### What this task involves
In the records below, find the line containing "X5 alternate 0,1." and the line containing "the ones. Closes."; please repeat exactly the lines from one to the other, both included, and nothing more.

-*-*-

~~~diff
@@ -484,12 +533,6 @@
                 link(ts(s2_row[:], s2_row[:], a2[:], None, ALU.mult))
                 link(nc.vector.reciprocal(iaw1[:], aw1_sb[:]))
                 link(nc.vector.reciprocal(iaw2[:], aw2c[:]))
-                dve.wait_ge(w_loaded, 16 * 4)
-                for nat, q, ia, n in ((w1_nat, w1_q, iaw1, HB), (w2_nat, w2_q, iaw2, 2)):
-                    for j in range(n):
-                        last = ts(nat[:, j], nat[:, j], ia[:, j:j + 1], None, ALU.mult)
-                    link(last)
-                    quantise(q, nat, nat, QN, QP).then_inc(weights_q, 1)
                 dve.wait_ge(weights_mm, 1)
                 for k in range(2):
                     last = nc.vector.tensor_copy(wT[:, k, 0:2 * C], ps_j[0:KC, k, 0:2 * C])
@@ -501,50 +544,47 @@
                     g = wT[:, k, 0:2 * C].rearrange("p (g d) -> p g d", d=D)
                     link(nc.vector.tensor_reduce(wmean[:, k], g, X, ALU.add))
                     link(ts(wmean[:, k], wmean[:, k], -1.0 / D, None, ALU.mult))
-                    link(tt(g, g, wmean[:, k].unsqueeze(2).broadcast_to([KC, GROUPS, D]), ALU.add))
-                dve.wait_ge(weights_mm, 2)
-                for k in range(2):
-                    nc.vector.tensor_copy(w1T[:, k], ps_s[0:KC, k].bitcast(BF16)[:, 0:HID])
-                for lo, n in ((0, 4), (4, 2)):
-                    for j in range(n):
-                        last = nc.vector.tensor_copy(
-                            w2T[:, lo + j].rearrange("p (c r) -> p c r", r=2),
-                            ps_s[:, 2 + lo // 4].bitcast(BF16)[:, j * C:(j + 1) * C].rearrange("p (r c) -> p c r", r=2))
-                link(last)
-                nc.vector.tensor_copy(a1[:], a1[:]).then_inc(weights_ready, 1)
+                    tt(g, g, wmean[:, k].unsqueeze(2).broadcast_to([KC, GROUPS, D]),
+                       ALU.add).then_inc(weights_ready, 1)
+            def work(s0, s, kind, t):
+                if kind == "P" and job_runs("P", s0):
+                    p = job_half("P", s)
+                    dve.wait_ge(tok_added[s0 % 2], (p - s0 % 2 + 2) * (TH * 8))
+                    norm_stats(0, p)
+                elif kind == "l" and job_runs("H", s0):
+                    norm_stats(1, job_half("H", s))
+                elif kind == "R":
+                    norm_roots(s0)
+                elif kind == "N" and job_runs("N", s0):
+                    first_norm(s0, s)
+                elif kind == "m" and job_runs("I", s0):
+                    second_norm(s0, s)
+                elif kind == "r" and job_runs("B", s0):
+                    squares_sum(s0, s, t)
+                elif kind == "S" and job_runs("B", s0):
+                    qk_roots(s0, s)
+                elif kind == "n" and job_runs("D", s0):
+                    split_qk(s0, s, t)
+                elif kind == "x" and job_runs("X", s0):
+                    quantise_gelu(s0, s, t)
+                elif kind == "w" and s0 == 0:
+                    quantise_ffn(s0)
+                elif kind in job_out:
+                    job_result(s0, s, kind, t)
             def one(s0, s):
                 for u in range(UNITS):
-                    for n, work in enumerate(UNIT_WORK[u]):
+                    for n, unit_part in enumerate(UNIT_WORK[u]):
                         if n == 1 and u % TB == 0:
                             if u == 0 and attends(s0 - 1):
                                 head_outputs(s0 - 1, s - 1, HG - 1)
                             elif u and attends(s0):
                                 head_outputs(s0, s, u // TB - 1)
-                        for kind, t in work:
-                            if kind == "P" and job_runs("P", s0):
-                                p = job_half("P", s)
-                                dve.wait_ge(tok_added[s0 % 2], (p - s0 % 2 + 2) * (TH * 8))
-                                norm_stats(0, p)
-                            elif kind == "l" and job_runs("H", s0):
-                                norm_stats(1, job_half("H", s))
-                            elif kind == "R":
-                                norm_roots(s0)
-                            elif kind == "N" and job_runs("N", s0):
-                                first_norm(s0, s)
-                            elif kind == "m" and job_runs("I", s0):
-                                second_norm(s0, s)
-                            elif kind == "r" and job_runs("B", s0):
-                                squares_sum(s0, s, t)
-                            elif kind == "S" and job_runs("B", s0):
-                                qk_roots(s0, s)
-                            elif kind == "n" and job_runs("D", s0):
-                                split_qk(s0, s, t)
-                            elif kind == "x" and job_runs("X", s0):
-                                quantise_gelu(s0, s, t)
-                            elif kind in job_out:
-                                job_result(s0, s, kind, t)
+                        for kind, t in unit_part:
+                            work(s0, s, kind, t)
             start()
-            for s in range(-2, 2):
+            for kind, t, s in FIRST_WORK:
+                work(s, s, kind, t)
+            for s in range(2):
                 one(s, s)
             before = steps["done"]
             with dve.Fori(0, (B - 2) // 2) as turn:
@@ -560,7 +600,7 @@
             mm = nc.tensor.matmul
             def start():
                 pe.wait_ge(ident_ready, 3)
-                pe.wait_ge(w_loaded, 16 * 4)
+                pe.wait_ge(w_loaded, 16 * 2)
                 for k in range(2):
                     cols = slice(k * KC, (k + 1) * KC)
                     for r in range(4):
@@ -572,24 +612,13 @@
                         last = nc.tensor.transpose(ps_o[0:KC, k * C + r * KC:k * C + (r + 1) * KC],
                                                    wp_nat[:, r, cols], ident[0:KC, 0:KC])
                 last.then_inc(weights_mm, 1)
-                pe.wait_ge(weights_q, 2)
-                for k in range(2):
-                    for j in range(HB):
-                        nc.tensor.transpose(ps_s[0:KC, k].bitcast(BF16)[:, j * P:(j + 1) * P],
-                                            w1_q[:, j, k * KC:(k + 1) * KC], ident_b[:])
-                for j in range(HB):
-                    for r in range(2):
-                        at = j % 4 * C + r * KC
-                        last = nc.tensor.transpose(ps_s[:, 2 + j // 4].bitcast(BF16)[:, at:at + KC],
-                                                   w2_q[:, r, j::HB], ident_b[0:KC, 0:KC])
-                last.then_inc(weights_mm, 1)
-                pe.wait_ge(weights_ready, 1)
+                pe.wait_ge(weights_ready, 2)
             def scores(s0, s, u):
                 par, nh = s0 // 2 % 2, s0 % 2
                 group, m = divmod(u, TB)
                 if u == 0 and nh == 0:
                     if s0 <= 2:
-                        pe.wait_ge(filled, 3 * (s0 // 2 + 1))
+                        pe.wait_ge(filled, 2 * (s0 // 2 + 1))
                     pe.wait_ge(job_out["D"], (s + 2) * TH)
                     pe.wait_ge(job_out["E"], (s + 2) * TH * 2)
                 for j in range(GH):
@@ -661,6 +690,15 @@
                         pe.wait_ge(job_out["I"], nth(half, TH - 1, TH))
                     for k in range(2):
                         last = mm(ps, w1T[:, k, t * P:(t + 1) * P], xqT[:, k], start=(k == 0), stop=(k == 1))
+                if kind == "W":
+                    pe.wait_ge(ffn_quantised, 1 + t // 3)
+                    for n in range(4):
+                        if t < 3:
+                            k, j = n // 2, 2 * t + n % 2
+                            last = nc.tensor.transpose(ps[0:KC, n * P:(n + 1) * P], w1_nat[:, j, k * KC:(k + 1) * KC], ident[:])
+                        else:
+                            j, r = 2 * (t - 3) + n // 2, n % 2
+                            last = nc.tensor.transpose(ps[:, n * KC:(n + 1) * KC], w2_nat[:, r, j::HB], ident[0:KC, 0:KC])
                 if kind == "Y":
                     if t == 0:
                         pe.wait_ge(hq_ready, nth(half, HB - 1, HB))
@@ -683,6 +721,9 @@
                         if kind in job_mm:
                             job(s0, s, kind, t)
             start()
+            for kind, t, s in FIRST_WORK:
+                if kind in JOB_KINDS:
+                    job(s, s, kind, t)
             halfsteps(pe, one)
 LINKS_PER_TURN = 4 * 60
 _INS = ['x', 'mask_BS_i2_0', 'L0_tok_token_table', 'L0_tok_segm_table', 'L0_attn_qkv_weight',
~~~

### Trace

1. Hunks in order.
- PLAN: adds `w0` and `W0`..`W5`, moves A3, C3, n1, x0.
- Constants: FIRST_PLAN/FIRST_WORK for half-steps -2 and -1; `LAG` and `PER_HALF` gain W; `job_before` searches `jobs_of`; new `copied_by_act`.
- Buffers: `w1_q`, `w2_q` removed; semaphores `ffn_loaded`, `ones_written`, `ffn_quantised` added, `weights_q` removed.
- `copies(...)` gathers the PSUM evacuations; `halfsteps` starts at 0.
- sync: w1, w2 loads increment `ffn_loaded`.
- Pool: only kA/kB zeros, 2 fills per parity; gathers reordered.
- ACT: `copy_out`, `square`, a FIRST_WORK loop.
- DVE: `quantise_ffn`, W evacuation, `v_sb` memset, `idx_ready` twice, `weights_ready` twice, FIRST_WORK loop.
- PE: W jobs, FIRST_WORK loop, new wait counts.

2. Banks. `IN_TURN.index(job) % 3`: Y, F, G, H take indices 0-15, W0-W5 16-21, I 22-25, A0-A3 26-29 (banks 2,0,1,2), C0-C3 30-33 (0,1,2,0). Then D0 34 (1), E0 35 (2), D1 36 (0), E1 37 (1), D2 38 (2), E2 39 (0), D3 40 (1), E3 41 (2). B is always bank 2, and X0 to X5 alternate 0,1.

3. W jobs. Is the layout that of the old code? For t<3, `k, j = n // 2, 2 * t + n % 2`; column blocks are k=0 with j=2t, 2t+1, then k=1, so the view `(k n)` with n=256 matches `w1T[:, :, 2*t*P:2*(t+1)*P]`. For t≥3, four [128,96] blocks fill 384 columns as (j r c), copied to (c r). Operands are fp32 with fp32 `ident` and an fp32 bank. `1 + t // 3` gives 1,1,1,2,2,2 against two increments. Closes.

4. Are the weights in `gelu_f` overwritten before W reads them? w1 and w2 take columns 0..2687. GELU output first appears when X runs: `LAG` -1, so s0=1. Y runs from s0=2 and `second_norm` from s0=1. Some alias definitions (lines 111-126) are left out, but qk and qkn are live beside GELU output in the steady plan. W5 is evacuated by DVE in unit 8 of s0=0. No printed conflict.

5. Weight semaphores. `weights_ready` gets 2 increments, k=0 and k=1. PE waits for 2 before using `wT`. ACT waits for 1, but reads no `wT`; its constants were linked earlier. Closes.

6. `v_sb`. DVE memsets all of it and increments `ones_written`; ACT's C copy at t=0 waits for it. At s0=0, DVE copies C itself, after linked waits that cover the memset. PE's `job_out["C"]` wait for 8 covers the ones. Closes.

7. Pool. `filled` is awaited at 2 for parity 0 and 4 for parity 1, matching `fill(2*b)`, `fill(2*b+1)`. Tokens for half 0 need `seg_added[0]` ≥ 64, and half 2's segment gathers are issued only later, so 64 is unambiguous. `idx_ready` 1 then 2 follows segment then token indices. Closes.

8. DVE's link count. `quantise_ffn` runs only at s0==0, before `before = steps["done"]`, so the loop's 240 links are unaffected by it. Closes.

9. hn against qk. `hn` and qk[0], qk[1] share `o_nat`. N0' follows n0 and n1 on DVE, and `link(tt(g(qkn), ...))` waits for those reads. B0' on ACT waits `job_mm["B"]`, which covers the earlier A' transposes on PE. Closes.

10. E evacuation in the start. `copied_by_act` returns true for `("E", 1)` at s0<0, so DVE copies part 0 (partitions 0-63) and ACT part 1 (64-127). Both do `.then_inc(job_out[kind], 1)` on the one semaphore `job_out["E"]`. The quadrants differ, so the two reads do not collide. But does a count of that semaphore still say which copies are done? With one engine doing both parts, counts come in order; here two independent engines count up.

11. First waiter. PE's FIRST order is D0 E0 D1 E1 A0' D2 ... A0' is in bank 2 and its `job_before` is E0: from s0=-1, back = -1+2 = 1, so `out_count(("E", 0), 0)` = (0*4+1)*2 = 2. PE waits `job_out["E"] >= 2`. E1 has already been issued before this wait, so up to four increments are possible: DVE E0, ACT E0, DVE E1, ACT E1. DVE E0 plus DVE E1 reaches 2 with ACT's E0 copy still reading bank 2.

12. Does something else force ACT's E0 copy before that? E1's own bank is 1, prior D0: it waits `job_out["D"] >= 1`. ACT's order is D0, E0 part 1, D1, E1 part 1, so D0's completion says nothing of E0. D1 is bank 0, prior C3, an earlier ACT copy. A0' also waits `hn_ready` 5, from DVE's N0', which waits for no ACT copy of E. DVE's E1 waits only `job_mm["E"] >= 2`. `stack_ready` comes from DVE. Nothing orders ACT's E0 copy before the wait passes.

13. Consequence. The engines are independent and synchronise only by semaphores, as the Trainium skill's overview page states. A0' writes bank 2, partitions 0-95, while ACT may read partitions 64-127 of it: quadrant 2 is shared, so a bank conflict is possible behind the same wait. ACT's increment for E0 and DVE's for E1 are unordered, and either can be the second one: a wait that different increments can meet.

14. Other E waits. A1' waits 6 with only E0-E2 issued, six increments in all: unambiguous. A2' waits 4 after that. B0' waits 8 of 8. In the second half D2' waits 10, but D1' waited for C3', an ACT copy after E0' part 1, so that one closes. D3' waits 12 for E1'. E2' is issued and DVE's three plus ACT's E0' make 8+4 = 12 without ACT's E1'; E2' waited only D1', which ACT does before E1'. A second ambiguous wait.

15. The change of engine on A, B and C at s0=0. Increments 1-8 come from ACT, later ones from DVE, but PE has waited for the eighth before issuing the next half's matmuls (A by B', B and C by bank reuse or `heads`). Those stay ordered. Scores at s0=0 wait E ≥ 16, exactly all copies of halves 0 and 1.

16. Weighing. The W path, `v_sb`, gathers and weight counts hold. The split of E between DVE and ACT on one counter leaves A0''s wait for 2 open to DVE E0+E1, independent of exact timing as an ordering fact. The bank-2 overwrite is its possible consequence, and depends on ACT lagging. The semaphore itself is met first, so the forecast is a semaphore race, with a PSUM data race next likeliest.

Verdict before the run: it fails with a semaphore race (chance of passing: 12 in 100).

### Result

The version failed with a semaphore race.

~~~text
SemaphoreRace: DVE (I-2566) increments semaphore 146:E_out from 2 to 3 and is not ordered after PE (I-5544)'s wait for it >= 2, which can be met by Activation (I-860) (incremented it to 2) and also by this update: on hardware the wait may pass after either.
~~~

-*-*-

### Result for this task
2. Banks. `IN_TURN.index(job) % 3`: Y, F, G, H take indices 0-15, W0-W5 16-21, I 22-25, A0-A3 26-29 (banks 2,0,1,2), C0-C3 30-33 (0,1,2,0). Then D0 34 (1), E0 35 (2), D1 36 (0), E1 37 (1), D2 38 (2), E2 39 (0), D3 40 (1), E3 41 (2). B is always bank 2, and X0 to X5 alternate 0,1.

3. W jobs. Is the layout that of the old code? For t<3, `k, j = n // 2, 2 * t + n % 2`; column blocks are k=0 with j=2t, 2t+1, then k=1, so the view `(k n)` with n=256 matches `w1T[:, :, 2*t*P:2*(t+1)*P]`. For t≥3, four [128,96] blocks fill 384 columns as (j r c), copied to (c r). Operands are fp32 with fp32 `ident` and an fp32 bank. `1 + t // 3` gives 1,1,1,2,2,2 against two increments. Closes.

4. Are the weights in `gelu_f` overwritten before W reads them? w1 and w2 take columns 0..2687. GELU output first appears when X runs: `LAG` -1, so s0=1. Y runs from s0=2 and `second_norm` from s0=1. Some alias definitions (lines 111-126) are left out, but qk and qkn are live beside GELU output in the steady plan. W5 is evacuated by DVE in unit 8 of s0=0. No printed conflict.

5. Weight semaphores. `weights_ready` gets 2 increments, k=0 and k=1. PE waits for 2 before using `wT`. ACT waits for 1, but reads no `wT`; its constants were linked earlier. Closes.

6. `v_sb`. DVE memsets all of it and increments `ones_written`; ACT's C copy at t=0 waits for it. At s0=0, DVE copies C itself, after linked waits that cover the memset. PE's `job_out["C"]` wait for 8 covers the ones. Closes.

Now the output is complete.